Lifespan and body size in dogs:
In most animals, lifespan and metabolic rate are inversely correlated. Animals with fast metabolic rates generally age faster and live shorter lives. However, in dogs, smaller breeds with higher metabolic rates live longer than larger breeds. These differences may be attributed to a variety of factors, including levels of metabolic rate and oxidative stress. In correlation with Ana Jimenez at Colgate University, we are looking for links between cellular lipid composition, cellular metabolic rate, and longevity.

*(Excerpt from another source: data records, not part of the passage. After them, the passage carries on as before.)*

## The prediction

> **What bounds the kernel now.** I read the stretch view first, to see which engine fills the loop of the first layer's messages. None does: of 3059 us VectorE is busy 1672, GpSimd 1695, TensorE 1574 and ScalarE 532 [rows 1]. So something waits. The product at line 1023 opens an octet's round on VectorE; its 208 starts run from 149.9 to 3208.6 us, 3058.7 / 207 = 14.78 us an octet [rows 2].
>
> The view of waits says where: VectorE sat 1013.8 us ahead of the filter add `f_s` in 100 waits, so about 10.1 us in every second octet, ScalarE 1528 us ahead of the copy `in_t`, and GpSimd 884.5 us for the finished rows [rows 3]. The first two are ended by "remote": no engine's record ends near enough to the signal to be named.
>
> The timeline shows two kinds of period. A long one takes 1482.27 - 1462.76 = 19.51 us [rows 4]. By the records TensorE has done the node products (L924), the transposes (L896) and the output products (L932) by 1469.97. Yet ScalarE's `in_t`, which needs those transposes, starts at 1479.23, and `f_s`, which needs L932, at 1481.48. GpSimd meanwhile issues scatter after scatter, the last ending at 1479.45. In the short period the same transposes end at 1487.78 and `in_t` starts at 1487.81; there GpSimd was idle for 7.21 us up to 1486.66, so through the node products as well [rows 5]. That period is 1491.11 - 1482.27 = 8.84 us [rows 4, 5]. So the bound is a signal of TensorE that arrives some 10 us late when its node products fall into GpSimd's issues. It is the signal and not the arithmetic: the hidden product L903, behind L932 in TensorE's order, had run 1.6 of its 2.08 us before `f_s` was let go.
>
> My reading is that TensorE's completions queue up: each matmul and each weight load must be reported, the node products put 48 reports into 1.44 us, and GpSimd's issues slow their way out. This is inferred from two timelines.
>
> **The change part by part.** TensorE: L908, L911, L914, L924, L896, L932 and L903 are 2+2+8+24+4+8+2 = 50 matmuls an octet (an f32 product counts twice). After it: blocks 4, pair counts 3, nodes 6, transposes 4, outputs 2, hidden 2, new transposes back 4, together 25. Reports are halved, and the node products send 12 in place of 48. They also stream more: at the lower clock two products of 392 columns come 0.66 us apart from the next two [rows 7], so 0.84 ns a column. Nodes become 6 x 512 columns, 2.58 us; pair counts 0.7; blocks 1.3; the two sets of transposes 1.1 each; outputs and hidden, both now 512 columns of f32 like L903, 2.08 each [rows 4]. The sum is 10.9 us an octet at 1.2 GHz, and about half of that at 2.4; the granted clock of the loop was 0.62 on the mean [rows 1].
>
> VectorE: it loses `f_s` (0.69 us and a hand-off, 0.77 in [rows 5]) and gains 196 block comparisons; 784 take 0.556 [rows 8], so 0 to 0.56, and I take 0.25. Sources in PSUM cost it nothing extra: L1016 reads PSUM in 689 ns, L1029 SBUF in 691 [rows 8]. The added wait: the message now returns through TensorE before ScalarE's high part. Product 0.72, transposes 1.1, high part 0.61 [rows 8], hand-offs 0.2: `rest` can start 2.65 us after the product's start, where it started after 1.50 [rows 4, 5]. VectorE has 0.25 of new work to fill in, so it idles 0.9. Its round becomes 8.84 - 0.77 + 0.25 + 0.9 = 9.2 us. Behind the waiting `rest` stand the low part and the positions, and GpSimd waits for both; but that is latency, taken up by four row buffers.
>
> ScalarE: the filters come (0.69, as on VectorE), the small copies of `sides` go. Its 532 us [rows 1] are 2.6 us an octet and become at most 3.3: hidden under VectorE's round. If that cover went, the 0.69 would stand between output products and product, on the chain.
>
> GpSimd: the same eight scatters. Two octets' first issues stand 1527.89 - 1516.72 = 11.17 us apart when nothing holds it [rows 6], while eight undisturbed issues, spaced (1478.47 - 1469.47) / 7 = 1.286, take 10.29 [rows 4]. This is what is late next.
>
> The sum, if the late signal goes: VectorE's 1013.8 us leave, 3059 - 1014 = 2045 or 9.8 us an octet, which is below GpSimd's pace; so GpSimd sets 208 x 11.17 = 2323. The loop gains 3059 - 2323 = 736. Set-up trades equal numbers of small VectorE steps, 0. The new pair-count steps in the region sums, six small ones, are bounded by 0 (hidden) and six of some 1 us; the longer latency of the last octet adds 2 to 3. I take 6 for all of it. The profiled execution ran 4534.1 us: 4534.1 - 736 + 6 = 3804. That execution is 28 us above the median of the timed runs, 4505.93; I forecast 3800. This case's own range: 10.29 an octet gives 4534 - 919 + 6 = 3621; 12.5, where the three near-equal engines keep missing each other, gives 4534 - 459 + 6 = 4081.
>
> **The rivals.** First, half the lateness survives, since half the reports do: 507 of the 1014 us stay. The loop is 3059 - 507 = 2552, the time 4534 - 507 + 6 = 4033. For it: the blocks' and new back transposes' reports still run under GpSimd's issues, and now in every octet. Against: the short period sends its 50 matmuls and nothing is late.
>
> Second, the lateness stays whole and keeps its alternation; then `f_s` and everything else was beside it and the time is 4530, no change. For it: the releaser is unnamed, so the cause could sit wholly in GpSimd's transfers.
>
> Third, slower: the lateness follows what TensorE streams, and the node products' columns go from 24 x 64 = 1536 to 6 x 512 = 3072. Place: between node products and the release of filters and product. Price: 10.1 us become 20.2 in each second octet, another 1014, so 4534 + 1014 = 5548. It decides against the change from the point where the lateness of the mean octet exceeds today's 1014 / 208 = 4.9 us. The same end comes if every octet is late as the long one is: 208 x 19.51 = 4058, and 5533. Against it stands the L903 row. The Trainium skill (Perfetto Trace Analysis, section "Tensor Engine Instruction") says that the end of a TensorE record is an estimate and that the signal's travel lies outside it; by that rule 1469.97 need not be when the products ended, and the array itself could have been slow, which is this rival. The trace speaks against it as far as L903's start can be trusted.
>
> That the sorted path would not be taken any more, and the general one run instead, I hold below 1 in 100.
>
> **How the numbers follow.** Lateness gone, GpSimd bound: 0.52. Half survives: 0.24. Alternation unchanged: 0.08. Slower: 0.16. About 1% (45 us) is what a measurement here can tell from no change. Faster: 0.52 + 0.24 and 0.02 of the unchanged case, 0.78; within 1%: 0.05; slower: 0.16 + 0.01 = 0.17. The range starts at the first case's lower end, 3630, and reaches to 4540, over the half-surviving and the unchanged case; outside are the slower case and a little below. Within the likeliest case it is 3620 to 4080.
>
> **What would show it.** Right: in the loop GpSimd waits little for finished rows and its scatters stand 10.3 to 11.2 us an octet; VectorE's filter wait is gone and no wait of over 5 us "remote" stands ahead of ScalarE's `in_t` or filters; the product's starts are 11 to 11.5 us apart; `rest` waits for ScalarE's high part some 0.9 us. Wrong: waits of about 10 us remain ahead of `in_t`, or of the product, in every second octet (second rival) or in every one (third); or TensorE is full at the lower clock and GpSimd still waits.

Development of water loss and skin lipids:
As birds develop from hatchlings to adults, their ability to regulate cutaneous water loss may be affected by ontogenetic, evolutionary, or environmental factors. Previous studies on House Sparrows show that water loss and skin lipid composition change as young birds develop. However, other species of birds follow very different developmental trajectories. Whereas House Sparrows exhibit an altricial mode of development, and are featherless, blind, and dependent on their parents upon hatching, other species follow a precocial mode of development, and are fully feathered and active within a few hours of hatching. This difference in lifestyle may dictate differences in the skin’s ability to prevent water loss. Using Coturnix quail as a model precocial species, we are investigating changes in water loss, lipid arrangement, and lipid composition as birds develop.